- Leader: Faiq Al Sheikh Ali
- Founded: 2018
- Headquarters: Baghdad
- Ideology: Iraqi nationalism Secularism Reformism Nonsectarianism Liberalism Economic liberalism
- Political position: Centre
- Colours: Blue
- Seats in the Council of Representatives of Iraq:: 0 / 328

Website
- Official Facebook Page

= Civilized Alliance (Iraq) =

Political coalition in Iraq

The Civilized Alliance (Tamadon) (Arabic: تحالف تمدّن, Tahalof Tamadon) was an Iraqi political alliance formed by a number of civil, liberal and national parties.

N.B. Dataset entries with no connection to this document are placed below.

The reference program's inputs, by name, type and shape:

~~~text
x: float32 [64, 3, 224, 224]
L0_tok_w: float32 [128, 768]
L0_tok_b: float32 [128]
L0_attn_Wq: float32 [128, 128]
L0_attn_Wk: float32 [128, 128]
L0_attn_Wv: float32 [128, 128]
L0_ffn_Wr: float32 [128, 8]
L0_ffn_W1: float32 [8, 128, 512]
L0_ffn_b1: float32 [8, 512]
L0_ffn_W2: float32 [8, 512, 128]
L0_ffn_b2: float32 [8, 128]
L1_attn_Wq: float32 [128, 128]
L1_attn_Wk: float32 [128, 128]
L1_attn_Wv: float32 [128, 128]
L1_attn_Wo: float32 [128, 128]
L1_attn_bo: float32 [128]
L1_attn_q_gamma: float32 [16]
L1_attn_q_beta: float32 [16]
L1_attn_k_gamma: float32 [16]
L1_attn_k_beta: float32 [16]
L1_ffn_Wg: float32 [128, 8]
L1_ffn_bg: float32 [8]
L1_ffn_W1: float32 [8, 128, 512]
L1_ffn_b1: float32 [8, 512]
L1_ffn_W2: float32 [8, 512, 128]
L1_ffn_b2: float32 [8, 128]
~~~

The alliance, announced in January 2018 consists of four main parties, the People's Party for Reform, the Al-Etifak National Party, the National Civil Movement and Iraq's National Movement. The alliance includes a number of independent liberal figures.

It is headed by the Secretary-General of the People's Party for Reform Faiq Al Sheikh Ali. The alliance has stated that it will participate strongly in the upcoming Iraqi parliamentary elections staged to take place on 12 May 2018 aiming for change and reform in Iraqi politics.

The Civilized Alliance aims to establish a civil state based on justice and equal rights and duties for all citizens adopting liberal principles characterized by free and fair elections, separation of powers and the rule of law, ensuring equal protection of human rights, and civil & political freedoms for all. It had 4 MPs prior to the election, Ahmed Al-Jubouri from Nineveh province, Mohammad Al-Tai from Basra, and both Faiq Al Sheikh Ali and Shirouk Al Abayachi from Baghdad.

On 20 February 2018, the Independent High Electoral Commission (المفوضية العليا المستقلة للانتخابات) conducted a draw to distribute the electoral list numbers. The Civilized Alliance was given the number 136.

The alliance won 2 seats in the 2018 Iraqi parliamentary election.